*** Material provided Section Begins ***

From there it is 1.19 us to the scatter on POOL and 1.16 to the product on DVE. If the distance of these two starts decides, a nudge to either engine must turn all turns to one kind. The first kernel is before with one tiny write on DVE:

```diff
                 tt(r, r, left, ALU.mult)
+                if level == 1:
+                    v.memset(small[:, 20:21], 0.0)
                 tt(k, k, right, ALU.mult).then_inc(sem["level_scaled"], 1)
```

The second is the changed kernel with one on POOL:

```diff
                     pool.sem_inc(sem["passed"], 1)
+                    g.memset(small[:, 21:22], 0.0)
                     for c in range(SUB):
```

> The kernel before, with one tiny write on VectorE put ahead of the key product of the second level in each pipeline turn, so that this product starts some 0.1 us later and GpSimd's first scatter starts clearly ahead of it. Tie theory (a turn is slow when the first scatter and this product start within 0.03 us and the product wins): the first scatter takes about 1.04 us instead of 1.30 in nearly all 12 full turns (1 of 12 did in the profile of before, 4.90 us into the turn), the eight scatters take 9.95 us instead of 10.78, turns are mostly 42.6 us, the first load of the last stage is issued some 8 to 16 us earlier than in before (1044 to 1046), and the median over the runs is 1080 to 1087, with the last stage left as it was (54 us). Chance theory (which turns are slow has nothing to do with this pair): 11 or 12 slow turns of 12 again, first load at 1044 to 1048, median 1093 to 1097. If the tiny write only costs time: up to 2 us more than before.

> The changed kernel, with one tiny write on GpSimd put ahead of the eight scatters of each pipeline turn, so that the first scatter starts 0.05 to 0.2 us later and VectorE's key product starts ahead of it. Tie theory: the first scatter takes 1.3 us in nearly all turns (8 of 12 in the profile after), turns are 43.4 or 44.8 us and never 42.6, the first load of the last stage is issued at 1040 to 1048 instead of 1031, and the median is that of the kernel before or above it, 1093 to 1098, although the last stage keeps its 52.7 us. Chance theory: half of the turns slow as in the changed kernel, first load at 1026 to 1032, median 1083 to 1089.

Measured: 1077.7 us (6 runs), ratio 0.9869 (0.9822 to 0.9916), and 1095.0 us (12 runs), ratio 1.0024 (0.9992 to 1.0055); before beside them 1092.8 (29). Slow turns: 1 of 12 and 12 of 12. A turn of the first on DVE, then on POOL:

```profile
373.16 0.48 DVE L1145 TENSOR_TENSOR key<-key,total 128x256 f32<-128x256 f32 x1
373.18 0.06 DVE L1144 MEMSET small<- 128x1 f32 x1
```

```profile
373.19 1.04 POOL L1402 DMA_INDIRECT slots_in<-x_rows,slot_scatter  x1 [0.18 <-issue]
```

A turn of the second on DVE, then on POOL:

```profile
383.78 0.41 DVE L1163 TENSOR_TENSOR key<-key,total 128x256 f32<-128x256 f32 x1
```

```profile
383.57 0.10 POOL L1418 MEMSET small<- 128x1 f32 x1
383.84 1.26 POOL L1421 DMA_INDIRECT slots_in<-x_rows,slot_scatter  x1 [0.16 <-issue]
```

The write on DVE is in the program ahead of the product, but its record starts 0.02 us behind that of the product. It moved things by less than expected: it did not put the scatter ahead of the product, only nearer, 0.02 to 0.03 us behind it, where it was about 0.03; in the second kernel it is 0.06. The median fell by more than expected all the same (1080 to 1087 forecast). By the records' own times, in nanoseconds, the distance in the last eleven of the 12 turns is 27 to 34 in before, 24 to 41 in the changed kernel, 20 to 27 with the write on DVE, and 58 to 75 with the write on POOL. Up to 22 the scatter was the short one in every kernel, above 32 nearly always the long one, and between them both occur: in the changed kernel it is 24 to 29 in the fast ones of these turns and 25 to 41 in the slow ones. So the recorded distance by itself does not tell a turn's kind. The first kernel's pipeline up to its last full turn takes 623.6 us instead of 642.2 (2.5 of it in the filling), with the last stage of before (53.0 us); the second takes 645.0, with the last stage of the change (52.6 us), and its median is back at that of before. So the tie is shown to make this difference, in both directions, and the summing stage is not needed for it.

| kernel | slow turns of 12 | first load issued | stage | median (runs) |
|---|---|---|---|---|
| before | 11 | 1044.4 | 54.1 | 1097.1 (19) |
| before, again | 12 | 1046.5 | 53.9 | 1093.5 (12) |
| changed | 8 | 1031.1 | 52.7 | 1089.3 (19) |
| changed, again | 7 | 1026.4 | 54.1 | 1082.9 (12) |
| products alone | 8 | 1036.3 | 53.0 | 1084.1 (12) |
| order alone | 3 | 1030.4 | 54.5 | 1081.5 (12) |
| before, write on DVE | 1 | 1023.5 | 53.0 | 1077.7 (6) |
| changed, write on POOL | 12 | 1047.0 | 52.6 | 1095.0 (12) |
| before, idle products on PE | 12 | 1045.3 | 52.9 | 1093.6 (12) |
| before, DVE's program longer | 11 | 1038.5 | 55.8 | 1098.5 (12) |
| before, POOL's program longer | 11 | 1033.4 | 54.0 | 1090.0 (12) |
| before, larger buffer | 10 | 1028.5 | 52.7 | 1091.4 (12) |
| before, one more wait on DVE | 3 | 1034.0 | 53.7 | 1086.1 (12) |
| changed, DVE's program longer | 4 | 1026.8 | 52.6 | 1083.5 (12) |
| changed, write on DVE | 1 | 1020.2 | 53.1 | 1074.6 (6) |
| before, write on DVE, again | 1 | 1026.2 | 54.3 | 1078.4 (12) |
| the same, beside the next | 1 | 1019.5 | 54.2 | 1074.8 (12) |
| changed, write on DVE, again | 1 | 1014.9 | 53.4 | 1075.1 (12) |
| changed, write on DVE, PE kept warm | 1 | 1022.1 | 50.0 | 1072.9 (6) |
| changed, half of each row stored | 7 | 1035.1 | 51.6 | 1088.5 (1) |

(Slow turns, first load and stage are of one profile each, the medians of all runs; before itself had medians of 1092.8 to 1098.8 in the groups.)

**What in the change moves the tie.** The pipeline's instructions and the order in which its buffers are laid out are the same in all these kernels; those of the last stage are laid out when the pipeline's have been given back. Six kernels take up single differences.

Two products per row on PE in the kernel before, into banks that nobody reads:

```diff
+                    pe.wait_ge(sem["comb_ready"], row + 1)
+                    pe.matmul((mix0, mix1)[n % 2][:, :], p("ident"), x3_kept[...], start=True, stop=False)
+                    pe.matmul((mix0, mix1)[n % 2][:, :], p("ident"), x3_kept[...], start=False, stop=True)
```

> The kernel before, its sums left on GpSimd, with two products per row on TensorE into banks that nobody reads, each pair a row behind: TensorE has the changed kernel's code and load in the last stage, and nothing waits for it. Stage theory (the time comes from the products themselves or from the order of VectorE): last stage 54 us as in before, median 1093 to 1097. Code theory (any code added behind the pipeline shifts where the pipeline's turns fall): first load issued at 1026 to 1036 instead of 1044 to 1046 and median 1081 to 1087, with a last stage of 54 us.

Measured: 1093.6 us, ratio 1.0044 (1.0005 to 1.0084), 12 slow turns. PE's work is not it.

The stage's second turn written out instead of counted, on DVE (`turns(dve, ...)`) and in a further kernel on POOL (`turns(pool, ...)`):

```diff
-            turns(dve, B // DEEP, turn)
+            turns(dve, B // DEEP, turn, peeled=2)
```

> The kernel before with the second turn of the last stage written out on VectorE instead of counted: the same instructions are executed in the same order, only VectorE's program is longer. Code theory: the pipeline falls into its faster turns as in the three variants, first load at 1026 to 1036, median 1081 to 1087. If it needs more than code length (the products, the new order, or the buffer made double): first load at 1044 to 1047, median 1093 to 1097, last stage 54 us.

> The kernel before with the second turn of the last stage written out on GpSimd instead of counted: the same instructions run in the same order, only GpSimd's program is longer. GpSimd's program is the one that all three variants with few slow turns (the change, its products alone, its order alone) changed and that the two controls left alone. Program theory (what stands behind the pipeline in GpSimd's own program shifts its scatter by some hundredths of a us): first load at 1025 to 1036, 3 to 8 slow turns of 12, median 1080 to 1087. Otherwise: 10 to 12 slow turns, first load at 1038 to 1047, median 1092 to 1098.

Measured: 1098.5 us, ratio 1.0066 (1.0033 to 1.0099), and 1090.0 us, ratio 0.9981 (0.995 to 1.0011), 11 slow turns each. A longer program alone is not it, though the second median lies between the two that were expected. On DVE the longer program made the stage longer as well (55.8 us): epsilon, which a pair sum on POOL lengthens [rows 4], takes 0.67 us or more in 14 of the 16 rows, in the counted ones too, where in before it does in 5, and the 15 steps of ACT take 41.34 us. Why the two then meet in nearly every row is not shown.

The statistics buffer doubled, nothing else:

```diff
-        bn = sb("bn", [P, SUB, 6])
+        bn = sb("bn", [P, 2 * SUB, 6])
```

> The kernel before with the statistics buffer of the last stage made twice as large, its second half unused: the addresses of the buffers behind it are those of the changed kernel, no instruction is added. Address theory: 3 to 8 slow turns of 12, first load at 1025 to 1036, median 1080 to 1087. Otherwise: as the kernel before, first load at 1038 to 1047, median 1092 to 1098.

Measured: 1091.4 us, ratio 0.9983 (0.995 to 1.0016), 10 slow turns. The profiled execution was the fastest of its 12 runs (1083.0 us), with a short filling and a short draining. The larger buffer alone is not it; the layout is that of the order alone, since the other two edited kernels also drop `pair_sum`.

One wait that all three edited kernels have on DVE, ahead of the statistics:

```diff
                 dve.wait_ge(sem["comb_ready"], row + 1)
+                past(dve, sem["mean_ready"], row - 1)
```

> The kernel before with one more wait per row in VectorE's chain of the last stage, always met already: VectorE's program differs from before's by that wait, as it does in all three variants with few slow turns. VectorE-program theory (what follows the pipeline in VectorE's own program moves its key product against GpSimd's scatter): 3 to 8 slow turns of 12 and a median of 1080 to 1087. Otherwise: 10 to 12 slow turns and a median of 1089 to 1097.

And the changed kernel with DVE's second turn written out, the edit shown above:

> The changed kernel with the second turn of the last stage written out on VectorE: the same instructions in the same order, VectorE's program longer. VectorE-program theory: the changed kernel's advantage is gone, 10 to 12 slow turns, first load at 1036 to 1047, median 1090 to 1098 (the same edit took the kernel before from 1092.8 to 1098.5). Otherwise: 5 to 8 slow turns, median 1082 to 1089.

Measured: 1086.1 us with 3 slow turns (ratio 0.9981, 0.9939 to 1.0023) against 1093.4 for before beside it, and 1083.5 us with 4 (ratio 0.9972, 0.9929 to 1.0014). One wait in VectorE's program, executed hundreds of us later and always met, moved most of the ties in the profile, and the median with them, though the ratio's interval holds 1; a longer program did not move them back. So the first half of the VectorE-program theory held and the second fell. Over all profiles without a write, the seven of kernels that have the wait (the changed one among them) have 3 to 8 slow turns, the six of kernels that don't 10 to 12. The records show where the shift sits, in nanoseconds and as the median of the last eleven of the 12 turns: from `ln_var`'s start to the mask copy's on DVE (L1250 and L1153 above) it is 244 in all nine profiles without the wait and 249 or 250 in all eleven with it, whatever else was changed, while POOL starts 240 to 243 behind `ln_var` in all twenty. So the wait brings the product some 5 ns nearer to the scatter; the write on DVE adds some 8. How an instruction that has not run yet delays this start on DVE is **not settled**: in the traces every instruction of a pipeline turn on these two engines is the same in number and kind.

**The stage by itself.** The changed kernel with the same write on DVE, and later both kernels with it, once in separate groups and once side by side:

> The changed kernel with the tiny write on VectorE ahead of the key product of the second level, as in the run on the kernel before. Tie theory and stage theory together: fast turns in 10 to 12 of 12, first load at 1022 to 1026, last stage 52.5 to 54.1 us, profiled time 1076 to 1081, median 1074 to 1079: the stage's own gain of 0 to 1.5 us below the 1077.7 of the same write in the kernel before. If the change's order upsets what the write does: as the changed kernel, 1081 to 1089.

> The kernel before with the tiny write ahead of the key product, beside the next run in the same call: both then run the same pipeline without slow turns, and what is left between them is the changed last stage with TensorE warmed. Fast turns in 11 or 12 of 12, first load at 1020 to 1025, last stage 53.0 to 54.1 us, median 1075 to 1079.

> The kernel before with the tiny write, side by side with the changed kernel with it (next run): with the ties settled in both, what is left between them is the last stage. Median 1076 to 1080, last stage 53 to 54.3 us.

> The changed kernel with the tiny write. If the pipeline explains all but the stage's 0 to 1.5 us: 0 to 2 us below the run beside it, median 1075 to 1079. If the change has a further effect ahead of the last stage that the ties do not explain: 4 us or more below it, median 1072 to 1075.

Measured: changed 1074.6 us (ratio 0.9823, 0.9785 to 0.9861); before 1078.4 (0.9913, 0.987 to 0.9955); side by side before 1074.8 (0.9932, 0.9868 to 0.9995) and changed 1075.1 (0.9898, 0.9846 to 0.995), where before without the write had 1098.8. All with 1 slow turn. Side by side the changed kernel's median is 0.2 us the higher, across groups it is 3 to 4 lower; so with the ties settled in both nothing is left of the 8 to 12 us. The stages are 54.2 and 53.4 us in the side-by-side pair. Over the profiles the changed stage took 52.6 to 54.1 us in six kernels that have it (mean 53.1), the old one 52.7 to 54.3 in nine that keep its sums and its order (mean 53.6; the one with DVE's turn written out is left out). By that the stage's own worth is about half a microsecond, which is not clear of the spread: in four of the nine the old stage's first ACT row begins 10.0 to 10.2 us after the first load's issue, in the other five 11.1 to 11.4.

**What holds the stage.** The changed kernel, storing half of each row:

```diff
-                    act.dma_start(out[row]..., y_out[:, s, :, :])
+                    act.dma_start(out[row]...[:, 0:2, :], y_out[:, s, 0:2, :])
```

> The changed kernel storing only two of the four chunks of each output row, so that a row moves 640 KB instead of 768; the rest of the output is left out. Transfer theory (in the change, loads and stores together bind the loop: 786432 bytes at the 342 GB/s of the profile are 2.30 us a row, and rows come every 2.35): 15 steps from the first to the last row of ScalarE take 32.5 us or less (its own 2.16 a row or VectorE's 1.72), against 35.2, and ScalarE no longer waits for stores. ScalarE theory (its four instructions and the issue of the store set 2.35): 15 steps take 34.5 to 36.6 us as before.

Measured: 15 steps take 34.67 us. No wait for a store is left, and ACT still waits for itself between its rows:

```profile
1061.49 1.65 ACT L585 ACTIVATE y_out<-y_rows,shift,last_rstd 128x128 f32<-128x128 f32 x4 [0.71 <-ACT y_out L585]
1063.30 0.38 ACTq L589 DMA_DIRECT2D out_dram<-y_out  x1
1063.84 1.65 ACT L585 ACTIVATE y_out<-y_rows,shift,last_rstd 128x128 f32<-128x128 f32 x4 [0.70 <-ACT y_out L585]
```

*** Material provided Section Ends ***

- **Task goal**: Scan the data above for the word "Code" and report every line where it is found.

- **Answer space**:
> The kernel before, its sums left on GpSimd, with two products per row on TensorE into banks that nobody reads, each pair a row behind: TensorE has the changed kernel's code and load in the last stage, and nothing waits for it. Stage theory (the time comes from the products themselves or from the order of VectorE): last stage 54 us as in before, median 1093 to 1097. Code theory (any code added behind the pipeline shifts where the pipeline's turns fall): first load issued at 1026 to 1036 instead of 1044 to 1046 and median 1081 to 1087, with a last stage of 54 us.
> The kernel before with the second turn of the last stage written out on VectorE instead of counted: the same instructions are executed in the same order, only VectorE's program is longer. Code theory: the pipeline falls into its faster turns as in the three variants, first load at 1026 to 1036, median 1081 to 1087. If it needs more than code length (the products, the new order, or the buffer made double): first load at 1044 to 1047, median 1093 to 1097, last stage 54 us.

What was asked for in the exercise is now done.